Connecticut lawmakers weighed legislation to automatically expunge the criminal records of people convicted of misdemeanors and low-level felonies a number of years after their convictions.
“Living a life with the criminal record has been a challenge. I don’t think anyone can truly understand unless they’ve experienced it first-hand,” Luis Delgado, a member of the ACLU Smart Justice Coalition, said Wednesday.
Under the bill, people convicted of misdemeanors would have their convictions automatically cleared from their records after seven years. Lower-level felonies would also be systematically erased after between 10 and 12 years, depending on the tier of crime. The bill does not apply to convictions of certain crimes like domestic violence and sexual offenses.
Delgado says he he was let go from gainful employment once his employers discovered he had a criminal record.
“I had to learn to avoid jobs with background checks because I knew that once my conviction came to light, no matter how good of an employee I was, or how well I got along with my bosses and coworkers, I would probably be let go,” Delgado said.
The legislation also seeks to protect people who have had their criminal records expunged from discrimination based on the erased convictions. The bill prohibits refusing to sell or rent someone a home based on their expunged convictions. It also prohibits requiring job applicants to disclose erased convictions in many cases.
Current law allows people to petition the Board of Pardons and Parole to expunge criminal records after a number of years.
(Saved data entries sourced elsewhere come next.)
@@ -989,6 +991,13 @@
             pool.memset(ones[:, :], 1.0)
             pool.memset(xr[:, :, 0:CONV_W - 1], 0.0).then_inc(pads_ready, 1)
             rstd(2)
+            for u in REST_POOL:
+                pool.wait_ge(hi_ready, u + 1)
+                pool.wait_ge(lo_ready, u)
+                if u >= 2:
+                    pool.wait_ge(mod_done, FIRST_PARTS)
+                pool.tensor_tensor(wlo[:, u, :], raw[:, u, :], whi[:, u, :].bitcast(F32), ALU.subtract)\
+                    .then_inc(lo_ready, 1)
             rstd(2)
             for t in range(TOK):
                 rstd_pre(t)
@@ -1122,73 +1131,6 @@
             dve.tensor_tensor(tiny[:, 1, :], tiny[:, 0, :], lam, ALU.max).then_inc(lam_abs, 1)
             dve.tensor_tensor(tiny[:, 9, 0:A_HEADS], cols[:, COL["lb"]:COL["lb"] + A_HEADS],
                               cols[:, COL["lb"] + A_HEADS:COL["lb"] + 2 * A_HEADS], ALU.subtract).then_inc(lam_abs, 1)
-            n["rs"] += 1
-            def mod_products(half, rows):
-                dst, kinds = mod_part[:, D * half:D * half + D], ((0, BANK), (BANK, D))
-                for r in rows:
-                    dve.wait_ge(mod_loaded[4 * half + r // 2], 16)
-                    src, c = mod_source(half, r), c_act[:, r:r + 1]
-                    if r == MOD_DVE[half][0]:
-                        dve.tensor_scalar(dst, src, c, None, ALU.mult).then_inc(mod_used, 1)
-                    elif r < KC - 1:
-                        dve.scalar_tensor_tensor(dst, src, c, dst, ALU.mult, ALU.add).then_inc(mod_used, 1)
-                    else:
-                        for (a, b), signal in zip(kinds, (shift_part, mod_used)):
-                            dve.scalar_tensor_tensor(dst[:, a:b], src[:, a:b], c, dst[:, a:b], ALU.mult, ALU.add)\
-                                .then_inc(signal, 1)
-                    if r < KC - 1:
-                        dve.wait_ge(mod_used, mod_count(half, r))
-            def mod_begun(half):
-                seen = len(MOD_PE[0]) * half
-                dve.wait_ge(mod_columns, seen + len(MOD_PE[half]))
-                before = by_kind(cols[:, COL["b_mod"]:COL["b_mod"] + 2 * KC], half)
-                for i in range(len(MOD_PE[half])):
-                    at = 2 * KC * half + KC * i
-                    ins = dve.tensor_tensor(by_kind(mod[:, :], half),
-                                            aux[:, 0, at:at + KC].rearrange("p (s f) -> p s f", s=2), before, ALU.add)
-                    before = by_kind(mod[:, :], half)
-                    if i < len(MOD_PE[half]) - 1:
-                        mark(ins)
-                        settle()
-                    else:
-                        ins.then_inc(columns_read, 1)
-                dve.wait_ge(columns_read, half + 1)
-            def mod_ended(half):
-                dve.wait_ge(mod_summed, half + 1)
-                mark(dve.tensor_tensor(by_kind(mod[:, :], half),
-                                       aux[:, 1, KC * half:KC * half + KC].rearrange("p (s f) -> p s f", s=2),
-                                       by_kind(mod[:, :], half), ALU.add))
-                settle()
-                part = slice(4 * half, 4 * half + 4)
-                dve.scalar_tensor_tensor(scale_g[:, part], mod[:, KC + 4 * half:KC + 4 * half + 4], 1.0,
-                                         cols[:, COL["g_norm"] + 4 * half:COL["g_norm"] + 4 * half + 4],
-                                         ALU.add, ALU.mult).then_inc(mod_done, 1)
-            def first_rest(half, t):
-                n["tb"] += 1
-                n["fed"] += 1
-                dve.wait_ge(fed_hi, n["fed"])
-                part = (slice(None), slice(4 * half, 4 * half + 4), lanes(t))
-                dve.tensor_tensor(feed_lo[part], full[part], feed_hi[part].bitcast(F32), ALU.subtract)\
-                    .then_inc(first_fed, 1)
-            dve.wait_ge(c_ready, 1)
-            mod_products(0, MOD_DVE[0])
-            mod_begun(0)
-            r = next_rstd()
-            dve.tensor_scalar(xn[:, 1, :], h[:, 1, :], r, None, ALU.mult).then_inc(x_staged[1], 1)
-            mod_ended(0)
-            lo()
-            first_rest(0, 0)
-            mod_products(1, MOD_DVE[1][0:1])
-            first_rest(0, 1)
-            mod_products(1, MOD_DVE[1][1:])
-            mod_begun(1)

However, proponents maintain the automatic erasure of records would help ease the burden and stigma faced by residents living with records of prior convictions.
Carleton Giles, chairman of the Board of Pardons and Paroles, said the board supports the automatic erasure of “low level misdemeanors and believes that change is unnecessary to certain provisions which impact the pardon power.”
Giles said he thinks the current process for applying to the Board of Pardons and Paroles for the erasure of a conviction for these low-level crimes works. He worries what happens to victims in some of these cases, who currently get to address the board.
“Automatic erasure is going to preclude input from victims of crimes,” Giles said.
Hartford Mayor Luke Bronin said the bill would impact 7,000 Hartford residents.
“Clean slate is not about commuting sentences or reducing time served. It’s about whether we believe that perpetual punishment is beneficial to our society as a whole,” Bronin said.
In written testimony submitted to the Judiciary Committee for a public hearing Wednesday, Kelly McConney Moore, a policy counsel for the ACLU of Connecticut, said criminal convictions place hundreds of barriers in front of some residents. Those barriers limit their civic participation and make them more likely to be unemployed, homeless, or impoverished, Moore wrote.
“These outcomes are the result of policy choices Connecticut has made that allow and encourage people with criminal records to be treated like second-class citizens, forever required to perform penance for past crimes,” she wrote.
“These policy choices also most harm Black and Latinx people, families, and communities – in a state that disproportionately incarcerates Black and Latinx people, those same groups are disproportionately haunted by the barriers of records,” Moore said.
In testimony submitted Wednesday, the Connecticut Division of Criminal Justice wrote that there were “great concerns” about the scope of the automatic conviction erasure envisioned by the bill’s proponents. The division submitted a list of convictions that could be shielded from the view of prosecutors after the timelines outlined in the bill. The list included, among other things, convictions related to child pornography, driving under the influence, public corruption crimes, and some firearm offenses.
“The ability to own a firearm, DUI offenders’ ability to avoid increased penalties for subsequent offenses, and white collar criminals’ ability to return to their chosen field involving the handling of others money are just some of the areas where decision makers would be left in the dark,” the division wrote.